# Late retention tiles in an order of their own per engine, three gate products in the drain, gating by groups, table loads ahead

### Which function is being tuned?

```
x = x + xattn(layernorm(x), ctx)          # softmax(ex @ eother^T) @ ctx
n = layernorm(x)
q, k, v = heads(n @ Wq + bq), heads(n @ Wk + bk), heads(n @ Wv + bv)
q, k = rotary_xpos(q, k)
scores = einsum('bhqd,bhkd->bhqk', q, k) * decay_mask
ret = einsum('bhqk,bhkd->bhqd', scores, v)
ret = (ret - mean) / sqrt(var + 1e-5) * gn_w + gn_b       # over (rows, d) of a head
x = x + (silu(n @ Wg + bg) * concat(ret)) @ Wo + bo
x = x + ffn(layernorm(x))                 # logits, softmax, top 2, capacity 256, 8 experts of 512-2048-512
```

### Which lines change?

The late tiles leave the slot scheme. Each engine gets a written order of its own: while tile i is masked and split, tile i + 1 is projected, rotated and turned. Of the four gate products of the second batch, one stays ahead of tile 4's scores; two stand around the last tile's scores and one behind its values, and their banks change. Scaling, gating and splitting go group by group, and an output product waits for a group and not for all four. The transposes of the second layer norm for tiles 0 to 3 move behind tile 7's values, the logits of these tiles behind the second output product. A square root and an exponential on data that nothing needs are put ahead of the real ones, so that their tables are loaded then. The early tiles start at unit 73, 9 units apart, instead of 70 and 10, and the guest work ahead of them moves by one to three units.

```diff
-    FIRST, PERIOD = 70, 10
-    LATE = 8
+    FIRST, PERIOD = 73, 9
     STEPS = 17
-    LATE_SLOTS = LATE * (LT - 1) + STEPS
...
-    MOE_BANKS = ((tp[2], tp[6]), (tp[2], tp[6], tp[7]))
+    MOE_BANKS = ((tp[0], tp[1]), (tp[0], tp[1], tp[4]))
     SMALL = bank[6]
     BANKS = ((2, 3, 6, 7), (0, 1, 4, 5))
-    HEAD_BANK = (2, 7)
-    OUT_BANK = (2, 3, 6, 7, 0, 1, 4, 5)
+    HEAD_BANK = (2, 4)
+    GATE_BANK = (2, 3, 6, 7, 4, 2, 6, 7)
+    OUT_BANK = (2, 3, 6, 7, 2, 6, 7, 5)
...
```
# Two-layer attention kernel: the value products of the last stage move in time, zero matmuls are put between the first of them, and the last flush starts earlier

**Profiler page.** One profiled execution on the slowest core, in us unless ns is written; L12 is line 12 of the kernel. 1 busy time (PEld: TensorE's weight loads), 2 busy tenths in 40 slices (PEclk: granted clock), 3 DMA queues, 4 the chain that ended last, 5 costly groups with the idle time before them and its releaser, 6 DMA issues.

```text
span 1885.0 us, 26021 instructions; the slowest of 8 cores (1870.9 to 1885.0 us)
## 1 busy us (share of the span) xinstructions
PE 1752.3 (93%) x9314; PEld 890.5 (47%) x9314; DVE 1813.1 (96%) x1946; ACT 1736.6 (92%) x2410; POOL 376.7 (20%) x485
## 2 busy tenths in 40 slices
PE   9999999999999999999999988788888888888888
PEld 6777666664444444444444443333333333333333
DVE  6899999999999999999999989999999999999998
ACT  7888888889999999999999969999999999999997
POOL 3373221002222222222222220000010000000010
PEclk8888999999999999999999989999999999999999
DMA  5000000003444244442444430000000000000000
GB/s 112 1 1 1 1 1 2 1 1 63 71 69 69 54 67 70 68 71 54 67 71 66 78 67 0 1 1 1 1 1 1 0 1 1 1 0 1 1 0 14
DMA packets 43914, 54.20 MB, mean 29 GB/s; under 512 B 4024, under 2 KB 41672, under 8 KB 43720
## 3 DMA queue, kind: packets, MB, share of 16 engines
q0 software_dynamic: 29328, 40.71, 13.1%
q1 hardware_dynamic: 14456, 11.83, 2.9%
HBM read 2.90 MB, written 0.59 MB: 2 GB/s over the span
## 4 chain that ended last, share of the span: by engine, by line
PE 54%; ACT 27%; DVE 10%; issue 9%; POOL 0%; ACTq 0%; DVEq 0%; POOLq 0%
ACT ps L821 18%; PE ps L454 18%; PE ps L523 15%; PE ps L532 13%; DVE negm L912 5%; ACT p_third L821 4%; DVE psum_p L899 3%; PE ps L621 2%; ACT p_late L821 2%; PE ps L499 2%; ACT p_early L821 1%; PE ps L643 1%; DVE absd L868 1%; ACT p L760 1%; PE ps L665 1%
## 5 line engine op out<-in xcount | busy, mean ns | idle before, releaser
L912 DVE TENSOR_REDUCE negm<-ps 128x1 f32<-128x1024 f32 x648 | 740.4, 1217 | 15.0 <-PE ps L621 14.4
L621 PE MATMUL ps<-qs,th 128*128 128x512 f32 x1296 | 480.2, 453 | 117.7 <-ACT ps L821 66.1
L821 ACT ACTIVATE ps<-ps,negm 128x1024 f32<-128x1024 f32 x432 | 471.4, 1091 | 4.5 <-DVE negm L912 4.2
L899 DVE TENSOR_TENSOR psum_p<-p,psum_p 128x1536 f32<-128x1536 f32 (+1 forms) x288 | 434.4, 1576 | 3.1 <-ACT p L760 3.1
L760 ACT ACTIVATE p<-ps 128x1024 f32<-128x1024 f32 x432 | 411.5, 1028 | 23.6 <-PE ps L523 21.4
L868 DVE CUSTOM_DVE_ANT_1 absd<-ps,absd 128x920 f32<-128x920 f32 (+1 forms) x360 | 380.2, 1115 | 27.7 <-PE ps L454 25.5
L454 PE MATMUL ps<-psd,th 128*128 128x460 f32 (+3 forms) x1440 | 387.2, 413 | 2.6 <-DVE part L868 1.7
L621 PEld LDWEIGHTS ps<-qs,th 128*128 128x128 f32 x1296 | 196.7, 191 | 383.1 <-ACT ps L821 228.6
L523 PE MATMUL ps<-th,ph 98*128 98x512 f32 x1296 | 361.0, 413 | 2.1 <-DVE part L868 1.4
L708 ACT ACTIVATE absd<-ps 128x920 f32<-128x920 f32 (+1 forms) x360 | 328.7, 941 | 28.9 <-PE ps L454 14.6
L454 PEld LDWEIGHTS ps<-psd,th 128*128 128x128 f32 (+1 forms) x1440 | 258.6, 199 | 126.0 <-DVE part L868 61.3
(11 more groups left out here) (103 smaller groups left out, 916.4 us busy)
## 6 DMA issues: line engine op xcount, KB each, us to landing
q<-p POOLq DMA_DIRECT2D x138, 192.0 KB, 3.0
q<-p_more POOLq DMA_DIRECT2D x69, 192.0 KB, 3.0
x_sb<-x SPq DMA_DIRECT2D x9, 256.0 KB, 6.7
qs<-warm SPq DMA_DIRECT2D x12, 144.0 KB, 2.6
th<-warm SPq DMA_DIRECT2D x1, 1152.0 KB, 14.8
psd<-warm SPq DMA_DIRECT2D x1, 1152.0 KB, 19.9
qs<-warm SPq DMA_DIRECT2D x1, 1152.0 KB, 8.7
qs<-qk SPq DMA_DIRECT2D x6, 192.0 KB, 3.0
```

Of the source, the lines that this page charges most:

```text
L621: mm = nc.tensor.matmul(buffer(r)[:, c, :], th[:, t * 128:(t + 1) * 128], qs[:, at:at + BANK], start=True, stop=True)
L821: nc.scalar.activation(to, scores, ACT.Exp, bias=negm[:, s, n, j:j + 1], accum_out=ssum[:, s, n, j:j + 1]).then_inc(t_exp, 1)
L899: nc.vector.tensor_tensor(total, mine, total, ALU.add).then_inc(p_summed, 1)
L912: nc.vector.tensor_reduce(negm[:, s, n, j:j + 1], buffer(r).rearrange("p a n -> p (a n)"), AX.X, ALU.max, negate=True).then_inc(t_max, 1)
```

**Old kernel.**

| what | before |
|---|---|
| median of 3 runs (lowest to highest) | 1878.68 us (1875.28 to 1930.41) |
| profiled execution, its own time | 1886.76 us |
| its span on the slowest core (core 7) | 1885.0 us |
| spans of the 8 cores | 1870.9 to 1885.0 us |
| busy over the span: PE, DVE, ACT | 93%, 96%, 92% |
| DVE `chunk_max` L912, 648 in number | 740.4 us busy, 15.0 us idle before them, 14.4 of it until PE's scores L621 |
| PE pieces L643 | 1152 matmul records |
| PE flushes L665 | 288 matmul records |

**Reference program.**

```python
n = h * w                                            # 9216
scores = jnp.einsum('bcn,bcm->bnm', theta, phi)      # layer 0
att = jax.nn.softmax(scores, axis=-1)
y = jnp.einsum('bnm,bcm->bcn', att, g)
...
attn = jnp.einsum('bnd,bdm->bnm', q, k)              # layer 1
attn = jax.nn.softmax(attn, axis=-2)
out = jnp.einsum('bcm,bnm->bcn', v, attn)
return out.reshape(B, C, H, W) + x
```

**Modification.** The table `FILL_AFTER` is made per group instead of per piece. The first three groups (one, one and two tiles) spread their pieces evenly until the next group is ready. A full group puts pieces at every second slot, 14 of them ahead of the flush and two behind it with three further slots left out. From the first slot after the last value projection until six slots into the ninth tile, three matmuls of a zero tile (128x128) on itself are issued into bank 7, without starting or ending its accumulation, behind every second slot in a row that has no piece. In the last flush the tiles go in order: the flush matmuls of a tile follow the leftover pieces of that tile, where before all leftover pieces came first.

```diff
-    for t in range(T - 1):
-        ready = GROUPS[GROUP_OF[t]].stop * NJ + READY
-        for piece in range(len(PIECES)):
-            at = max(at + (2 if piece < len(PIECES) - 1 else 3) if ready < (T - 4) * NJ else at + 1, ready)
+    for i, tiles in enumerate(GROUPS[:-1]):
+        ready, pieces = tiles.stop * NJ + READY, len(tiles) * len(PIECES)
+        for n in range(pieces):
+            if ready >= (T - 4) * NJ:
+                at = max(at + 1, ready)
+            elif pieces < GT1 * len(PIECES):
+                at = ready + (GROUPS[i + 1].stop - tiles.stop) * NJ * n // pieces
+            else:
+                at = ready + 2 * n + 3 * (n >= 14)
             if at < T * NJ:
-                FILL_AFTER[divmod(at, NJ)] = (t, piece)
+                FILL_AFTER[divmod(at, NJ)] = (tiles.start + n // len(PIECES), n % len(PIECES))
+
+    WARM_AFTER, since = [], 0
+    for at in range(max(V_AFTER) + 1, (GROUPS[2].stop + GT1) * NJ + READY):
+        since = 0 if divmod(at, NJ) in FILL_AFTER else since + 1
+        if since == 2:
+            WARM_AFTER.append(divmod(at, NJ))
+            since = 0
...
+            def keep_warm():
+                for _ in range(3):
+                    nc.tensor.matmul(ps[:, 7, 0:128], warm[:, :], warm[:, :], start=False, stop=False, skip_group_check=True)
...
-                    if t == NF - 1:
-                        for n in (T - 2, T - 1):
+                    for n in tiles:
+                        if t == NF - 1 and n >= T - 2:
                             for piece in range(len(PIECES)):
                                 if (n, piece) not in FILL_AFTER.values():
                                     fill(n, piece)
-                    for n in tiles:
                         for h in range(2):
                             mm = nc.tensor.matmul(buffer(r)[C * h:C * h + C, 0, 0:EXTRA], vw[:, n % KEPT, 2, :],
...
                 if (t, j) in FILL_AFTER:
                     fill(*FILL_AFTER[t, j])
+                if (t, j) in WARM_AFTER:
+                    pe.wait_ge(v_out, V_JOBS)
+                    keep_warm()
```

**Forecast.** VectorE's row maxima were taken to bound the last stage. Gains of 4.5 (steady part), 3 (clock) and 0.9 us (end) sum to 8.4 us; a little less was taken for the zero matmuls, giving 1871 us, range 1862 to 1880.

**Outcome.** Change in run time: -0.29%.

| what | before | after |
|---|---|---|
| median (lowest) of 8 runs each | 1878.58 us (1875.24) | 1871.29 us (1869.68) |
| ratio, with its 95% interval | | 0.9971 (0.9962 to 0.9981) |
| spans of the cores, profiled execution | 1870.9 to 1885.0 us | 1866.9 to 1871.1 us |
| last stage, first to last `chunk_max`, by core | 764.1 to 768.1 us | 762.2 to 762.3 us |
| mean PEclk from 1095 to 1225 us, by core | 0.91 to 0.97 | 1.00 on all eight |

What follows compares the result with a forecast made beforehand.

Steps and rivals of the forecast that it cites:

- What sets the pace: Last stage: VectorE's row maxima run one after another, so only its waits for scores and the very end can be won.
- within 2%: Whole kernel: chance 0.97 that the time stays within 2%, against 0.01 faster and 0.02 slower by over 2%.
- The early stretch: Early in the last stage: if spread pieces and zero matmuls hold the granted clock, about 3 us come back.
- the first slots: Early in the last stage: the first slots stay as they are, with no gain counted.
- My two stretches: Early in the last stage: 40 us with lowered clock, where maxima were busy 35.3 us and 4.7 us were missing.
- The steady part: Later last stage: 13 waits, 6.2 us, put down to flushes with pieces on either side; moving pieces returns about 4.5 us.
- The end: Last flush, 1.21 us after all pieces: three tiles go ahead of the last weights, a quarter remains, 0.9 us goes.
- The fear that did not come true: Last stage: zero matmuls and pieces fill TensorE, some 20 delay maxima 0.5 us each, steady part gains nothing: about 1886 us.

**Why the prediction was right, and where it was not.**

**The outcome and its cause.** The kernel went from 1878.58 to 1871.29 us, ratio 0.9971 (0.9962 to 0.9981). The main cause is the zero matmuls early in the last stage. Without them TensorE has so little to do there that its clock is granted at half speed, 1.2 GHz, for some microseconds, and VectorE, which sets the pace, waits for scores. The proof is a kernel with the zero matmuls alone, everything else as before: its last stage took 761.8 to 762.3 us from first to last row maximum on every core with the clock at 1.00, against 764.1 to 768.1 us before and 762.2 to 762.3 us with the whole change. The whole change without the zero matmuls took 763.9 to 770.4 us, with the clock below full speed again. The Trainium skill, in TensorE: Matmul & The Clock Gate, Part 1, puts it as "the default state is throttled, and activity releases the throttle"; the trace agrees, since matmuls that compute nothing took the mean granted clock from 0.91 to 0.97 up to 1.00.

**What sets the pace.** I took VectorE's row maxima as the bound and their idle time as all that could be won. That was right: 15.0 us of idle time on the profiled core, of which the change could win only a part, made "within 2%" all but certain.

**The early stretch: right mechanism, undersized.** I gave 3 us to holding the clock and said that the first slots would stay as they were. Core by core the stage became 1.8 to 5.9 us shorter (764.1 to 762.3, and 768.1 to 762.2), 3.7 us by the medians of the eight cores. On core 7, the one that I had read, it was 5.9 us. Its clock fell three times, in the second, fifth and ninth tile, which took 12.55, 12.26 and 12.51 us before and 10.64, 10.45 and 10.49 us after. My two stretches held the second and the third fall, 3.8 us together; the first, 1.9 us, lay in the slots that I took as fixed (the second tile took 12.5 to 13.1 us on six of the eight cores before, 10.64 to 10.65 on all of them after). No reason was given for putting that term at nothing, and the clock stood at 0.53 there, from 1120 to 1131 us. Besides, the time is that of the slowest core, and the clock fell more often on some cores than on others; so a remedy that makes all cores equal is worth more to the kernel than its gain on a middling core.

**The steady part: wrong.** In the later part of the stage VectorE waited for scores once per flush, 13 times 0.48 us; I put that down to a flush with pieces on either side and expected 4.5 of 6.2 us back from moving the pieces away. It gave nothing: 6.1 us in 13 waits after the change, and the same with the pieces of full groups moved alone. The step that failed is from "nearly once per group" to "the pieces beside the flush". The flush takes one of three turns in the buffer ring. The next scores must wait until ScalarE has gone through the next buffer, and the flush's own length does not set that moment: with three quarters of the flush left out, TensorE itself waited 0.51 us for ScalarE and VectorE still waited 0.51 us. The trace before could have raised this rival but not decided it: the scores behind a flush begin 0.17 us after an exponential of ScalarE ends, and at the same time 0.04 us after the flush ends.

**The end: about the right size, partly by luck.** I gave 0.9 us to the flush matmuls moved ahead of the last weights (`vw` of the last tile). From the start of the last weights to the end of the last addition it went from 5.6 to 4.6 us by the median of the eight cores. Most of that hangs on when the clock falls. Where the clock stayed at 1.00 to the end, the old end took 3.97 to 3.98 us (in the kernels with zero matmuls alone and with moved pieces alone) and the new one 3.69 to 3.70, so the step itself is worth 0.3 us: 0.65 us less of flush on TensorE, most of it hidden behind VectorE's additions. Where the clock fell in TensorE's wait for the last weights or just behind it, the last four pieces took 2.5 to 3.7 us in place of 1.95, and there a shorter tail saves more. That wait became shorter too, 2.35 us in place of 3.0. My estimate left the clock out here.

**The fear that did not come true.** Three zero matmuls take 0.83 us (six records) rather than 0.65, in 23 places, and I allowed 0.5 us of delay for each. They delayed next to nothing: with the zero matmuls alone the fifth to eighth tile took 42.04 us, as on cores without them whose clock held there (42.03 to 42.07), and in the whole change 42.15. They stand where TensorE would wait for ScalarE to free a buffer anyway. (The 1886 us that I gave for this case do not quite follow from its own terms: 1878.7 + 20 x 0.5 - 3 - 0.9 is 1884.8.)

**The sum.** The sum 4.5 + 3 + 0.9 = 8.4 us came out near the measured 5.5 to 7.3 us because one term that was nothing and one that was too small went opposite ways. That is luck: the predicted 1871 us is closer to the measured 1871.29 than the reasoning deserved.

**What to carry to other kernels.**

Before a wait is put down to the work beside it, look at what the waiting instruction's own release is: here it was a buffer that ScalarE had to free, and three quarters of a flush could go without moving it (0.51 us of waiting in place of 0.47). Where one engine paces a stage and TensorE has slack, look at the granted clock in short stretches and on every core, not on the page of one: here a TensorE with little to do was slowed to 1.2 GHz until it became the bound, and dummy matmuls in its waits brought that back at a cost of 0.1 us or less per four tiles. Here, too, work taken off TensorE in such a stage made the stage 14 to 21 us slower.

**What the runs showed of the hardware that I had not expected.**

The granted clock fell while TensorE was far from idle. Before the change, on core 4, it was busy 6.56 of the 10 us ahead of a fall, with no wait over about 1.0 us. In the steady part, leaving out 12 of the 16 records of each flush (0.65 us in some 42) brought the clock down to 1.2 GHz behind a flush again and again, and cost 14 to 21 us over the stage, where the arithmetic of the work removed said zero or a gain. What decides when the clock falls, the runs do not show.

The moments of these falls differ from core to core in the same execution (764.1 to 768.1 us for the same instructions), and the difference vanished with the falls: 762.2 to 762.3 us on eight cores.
══════════════════════════════
TASK ITEM
Give the lines exactly as they stand, from the line with "had not expected.**" through the end of the material.

EXERCISE RESULT
**What the runs showed of the hardware that I had not expected.**

The granted clock fell while TensorE was far from idle. Before the change, on core 4, it was busy 6.56 of the 10 us ahead of a fall, with no wait over about 1.0 us. In the steady part, leaving out 12 of the 16 records of each flush (0.65 us in some 42) brought the clock down to 1.2 GHz behind a flush again and again, and cost 14 to 21 us over the stage, where the arithmetic of the work removed said zero or a gain. What decides when the clock falls, the runs do not show.

The moments of these falls differ from core to core in the same execution (764.1 to 768.1 us for the same instructions), and the difference vanished with the falls: 762.2 to 762.3 us on eight cores.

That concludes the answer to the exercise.